To facilitate transition and support a wider ecosystem of medical AI libraries, this package supports importing from **two namespaces**:

```python
# 1. Primary Namespace (Recommended)
from iatro import iac
from iatro.iac import build_pack, PackReader

# 2. Compatibility Namespace
from iatro_base import iac
from iatro_base.iac import build_pack, PackReader
```

---

## Format Layout

```
[ fixed header        ] 65536 bytes  — magic "IATROC", JSON header (codec, payload_type, offsets, ...)
[ slide table         ] Arrow IPC    — slide_idx / slide_id / patient_id
[ index table         ] Arrow IPC    — caller-defined columns + offset / length / crc32
[ data segment        ] raw bytes    — concatenated payloads, indexed by the index table
```

### Key Technical Features
*   **Explicit Boundaries & Integrity**: Each record carries `offset` / `length` / `crc32`. Payload boundaries are explicit, eliminating the need to scan for framing markers.

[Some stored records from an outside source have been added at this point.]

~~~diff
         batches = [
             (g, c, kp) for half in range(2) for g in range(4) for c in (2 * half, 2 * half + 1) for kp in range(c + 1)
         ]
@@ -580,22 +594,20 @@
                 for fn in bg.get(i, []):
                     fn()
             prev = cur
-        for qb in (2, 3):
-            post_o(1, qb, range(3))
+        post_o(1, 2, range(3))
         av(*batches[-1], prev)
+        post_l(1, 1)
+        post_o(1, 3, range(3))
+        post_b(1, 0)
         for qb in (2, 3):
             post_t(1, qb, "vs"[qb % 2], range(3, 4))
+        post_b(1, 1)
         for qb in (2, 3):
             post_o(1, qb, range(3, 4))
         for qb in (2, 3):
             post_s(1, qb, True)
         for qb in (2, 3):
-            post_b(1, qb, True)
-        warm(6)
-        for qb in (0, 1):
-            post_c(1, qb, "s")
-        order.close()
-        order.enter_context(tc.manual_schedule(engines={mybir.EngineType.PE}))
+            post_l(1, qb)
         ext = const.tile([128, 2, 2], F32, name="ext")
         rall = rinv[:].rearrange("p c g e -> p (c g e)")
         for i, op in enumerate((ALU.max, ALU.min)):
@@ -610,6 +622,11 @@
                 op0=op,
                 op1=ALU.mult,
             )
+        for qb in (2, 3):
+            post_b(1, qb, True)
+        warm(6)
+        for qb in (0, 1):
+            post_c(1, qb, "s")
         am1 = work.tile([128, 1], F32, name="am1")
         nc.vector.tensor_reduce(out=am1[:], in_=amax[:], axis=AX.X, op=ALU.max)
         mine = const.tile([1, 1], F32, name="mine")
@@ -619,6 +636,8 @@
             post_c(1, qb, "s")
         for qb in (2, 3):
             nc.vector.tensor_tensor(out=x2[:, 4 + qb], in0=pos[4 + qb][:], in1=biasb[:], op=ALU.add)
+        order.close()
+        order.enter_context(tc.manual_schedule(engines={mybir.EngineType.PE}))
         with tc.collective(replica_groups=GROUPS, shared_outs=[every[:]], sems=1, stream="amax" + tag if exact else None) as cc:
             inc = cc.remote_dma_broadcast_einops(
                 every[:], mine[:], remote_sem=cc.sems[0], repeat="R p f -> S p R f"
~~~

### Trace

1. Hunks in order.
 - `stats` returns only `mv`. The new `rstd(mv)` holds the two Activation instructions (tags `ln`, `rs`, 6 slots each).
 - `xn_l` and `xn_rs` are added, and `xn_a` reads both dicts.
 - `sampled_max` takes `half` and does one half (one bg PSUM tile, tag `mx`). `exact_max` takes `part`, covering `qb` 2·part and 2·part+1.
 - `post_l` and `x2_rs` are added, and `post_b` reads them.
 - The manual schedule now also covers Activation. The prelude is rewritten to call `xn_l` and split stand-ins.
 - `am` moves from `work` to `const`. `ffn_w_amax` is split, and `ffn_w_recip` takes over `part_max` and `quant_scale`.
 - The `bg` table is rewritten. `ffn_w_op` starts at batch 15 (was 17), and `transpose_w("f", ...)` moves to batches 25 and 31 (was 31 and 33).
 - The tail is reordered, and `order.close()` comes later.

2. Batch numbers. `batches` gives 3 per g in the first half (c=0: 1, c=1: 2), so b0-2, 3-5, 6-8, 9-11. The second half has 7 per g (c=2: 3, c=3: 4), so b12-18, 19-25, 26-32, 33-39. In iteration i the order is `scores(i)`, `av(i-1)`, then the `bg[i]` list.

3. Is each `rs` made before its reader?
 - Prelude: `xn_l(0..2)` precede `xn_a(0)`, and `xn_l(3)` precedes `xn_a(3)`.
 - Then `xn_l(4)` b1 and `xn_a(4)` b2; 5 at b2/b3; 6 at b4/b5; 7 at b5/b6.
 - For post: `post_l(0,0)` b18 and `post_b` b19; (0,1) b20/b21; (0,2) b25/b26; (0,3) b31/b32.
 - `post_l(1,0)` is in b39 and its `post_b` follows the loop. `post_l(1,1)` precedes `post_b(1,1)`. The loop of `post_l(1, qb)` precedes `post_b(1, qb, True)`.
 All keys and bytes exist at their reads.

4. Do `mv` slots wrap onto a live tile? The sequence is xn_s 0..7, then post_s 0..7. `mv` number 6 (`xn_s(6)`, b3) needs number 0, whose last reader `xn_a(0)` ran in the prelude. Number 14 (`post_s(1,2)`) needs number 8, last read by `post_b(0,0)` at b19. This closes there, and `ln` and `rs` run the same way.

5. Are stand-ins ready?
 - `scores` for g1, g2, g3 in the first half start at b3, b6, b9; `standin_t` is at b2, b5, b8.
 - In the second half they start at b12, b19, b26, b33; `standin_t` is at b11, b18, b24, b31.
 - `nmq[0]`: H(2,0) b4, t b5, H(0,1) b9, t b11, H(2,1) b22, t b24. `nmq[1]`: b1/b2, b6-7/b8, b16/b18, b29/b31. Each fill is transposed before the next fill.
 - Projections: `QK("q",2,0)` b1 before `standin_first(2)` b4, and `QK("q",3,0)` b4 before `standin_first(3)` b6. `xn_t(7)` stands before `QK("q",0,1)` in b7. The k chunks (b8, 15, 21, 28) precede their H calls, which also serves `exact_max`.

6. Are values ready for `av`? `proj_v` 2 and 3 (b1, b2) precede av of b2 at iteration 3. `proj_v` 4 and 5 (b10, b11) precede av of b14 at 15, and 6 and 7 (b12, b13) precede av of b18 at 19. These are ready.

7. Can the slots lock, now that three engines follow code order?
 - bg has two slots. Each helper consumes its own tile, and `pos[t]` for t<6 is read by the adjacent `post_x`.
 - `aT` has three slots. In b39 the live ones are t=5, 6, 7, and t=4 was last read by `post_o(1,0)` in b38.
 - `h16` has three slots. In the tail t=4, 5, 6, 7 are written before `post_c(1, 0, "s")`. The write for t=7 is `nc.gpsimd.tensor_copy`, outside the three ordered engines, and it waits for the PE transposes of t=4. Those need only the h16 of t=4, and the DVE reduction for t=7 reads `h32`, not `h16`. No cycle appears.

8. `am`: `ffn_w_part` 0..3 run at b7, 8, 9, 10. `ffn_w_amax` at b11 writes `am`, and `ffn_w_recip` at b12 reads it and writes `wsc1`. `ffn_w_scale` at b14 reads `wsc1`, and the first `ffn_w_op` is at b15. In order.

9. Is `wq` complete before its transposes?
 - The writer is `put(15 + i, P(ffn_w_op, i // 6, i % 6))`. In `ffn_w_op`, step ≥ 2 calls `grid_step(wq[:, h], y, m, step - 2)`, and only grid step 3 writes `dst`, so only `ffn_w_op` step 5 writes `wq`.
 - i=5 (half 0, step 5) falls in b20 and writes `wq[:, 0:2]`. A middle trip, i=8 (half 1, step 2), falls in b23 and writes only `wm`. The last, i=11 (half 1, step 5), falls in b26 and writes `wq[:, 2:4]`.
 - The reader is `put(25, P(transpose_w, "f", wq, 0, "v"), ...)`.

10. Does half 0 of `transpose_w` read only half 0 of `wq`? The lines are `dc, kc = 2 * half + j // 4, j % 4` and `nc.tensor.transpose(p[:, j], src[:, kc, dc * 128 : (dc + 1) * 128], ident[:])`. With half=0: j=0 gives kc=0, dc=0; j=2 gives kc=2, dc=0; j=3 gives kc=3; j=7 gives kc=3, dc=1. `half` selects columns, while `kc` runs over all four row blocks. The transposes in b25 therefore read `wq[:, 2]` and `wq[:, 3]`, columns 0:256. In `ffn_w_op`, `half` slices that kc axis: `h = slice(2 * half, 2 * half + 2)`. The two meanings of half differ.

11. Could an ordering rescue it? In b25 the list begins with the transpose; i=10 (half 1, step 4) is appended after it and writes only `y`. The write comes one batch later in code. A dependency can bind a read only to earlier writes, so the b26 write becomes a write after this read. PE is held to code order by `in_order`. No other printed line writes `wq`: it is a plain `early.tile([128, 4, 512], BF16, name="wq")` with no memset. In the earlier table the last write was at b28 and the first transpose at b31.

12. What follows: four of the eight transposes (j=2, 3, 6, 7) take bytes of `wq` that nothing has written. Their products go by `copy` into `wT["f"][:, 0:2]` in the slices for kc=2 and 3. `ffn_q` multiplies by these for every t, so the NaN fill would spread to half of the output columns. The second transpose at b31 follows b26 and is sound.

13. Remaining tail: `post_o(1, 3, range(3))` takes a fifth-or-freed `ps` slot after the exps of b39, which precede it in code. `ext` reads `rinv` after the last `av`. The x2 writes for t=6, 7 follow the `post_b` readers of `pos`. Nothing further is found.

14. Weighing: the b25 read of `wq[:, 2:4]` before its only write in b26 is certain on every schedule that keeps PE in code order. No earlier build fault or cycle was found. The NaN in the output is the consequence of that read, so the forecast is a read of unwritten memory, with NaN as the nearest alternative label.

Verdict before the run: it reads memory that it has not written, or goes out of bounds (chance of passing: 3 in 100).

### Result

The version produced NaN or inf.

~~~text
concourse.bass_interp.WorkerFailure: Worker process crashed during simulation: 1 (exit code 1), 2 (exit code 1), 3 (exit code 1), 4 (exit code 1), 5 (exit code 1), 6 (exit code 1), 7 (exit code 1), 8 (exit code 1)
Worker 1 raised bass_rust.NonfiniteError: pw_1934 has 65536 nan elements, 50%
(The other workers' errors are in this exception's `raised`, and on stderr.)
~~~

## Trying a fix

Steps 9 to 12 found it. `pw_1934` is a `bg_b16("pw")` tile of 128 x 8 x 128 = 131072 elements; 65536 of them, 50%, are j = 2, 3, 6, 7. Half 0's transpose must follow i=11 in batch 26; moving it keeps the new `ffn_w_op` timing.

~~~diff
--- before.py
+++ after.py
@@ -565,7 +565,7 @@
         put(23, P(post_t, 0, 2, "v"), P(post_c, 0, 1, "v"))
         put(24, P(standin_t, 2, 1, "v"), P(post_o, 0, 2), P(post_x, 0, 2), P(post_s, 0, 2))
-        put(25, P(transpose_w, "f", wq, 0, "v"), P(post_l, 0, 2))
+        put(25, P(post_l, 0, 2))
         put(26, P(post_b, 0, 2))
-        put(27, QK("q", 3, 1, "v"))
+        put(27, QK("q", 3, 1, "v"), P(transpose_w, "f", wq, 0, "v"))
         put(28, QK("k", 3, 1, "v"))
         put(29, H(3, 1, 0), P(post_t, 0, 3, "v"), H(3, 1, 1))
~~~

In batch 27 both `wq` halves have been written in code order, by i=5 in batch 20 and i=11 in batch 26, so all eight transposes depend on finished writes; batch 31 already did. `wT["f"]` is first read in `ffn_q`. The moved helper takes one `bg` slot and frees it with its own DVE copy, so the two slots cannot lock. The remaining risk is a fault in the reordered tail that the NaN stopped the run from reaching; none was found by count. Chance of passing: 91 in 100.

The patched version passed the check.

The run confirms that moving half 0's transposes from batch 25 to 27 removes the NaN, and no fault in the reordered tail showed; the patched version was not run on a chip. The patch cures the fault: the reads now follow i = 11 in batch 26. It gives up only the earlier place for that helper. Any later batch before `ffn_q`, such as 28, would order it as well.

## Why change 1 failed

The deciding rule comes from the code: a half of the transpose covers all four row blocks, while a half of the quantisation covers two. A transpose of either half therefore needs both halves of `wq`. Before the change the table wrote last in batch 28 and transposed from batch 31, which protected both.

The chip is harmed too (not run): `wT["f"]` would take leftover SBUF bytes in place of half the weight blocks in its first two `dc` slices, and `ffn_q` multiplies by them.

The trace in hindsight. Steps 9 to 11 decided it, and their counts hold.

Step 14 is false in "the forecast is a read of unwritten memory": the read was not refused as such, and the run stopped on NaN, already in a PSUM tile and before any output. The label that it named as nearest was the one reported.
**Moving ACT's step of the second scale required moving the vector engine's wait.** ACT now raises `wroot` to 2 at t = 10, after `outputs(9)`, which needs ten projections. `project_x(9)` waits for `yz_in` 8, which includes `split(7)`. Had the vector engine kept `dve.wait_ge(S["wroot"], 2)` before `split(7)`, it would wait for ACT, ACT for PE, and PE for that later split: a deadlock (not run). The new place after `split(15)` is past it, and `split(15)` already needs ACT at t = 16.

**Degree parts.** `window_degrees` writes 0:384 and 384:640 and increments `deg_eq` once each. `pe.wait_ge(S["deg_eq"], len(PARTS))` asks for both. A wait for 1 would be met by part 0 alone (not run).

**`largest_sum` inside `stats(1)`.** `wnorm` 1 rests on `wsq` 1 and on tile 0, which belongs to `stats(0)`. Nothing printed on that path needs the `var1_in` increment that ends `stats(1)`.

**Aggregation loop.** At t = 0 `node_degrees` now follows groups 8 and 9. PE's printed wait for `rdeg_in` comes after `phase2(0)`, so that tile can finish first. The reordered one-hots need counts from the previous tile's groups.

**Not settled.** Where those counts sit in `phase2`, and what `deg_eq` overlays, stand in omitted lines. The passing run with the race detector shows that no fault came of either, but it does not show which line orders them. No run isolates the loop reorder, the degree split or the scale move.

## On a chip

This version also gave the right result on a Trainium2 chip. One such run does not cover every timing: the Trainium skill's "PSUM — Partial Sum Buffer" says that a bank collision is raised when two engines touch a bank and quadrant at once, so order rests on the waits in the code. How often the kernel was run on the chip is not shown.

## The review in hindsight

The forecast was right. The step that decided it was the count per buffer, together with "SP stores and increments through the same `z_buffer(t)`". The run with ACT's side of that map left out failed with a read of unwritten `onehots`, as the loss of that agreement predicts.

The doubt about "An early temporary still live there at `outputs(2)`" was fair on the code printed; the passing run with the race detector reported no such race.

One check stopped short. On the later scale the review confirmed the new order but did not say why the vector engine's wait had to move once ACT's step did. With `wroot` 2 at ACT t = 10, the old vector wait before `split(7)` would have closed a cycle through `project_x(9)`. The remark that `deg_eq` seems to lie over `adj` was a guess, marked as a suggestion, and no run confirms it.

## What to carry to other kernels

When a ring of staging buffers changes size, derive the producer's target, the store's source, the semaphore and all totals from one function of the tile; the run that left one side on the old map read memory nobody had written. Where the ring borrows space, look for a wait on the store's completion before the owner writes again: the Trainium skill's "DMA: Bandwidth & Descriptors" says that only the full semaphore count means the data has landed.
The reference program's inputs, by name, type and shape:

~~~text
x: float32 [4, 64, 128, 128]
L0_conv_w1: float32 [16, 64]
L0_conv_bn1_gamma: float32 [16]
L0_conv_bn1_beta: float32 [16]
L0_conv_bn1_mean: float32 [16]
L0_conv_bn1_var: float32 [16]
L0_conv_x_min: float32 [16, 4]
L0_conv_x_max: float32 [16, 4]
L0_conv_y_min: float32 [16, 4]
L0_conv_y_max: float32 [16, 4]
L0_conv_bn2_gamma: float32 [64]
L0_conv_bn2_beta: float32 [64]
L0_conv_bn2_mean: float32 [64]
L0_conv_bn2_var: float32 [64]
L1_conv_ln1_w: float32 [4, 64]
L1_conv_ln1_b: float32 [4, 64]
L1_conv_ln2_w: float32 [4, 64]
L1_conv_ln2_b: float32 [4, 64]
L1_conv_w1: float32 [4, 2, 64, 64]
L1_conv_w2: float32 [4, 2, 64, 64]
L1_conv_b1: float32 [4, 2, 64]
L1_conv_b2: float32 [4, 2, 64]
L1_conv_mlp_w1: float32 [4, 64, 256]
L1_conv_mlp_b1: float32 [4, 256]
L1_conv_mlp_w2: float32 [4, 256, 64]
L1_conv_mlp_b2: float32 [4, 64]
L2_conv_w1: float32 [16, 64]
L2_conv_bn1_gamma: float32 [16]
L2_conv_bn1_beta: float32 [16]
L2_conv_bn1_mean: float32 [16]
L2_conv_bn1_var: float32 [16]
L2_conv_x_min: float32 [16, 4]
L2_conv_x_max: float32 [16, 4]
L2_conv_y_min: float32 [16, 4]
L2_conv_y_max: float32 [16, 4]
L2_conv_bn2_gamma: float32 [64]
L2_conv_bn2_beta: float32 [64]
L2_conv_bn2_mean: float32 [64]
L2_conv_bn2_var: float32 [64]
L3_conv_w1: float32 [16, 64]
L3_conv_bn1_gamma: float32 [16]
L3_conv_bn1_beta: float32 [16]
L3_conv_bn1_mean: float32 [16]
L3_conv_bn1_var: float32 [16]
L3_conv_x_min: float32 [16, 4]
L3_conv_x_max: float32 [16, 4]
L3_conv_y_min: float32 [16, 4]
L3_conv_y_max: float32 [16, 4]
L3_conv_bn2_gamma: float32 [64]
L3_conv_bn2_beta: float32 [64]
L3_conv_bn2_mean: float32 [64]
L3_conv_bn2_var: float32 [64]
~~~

This works seamlessly for codecs without self-delimiting frames (e.g. raw Brotli).
*   **High Performance**: `PackReader` uses `mmap` to map the file into virtual memory, allowing highly concurrent, lock-free random reads across worker threads/processes.
*   **Metadata Flexibility**: `payload_type` and `codec` are free-form header fields; the low-level container does not interpret the payload bytes directly.

---

## Quick Start (Core API)

Below is an example of writing raw bytes to an `.iac` pack and reading them back:

```python
import pyarrow as pa
from iatro.iac import build_pack, PackReader

# 1. Define metadata tables
slide_table = pa.table({
    "slide_idx": pa.array([0], pa.uint8()),
    "slide_id": ["s0"], 
    "patient_id": ["p0"]
})

# Offset, length, and crc32 columns are populated automatically
index_table = pa.table({
    "item_id": ["item_a", "item_b"]
})

# 2. Build the cache file
build_pack(
    filepath="out.iac",
    header={"payload_type": "raw_bytes", "codec": "none"},
    slide_table=slide_table,
    index_table=index_table,
    payloads=[b"first_payload_data", b"second_payload_data"]
)

# 3. Read payloads concurrently
reader = PackReader("out.iac")
print(reader.read_payload(1))  # Output: b"second_payload_data"
reader.close()
```

For large-scale or streaming datasets, refer to `build_pack_streaming`, `build_pack_data_segment`, and `build_pack_data_segment_from_file`.

---

## Clinical Text Pair Adapter

`iatro-base-iac` includes domain-specific adapters such as `clinical_text_pair`. This adapter is designed to store paired datasets (e.g., raw clinical source text and compressed text for LLM distillation/training):
*   Organizes data such that one patient maps to one record.
*   Each document inside that patient record contains both `source_text` and `compressed_text` plus metadata.
*   Allows training loaders to retrieve all document pairs for a patient in a single random-access read.

```python
from iatro.iac.adapters.text_pair import (
    ClinicalTextPairDoc,
    ClinicalTextPairReader,
    PatientTextPairs,
    build_clinical_text_pair_pack,
)

patients = [
    PatientTextPairs(
        patient_id="Patient_00000001",
        institution="XJ",
        docs=[
            ClinicalTextPairDoc(
                doc_id="Patient_00000001/2024-01-01/入院记录_20240101000000",
                source="XJ/Patient_00000001/2024-01-01/入院记录_20240101000000.txt",
                source_text="原始文书正文",
                compressed_text="教师压缩正文",
                doc_type="入院记录",
                encounter="2024-01-01",
            )
        ],
    )
]
build_clinical_text_pair_pack("pairs.iac", patients)

# Read it back
reader = ClinicalTextPairReader("pairs.iac")
patient_data = reader.read_patient("Patient_00000001")
doc = patient_data.docs[0]
assert doc.source_text == "原始文书正文"
reader.close()
```

---

## Contributing & License

This project is licensed under the MIT License. Contributions and adapters (e.g., custom payload formats or codecs) are welcome.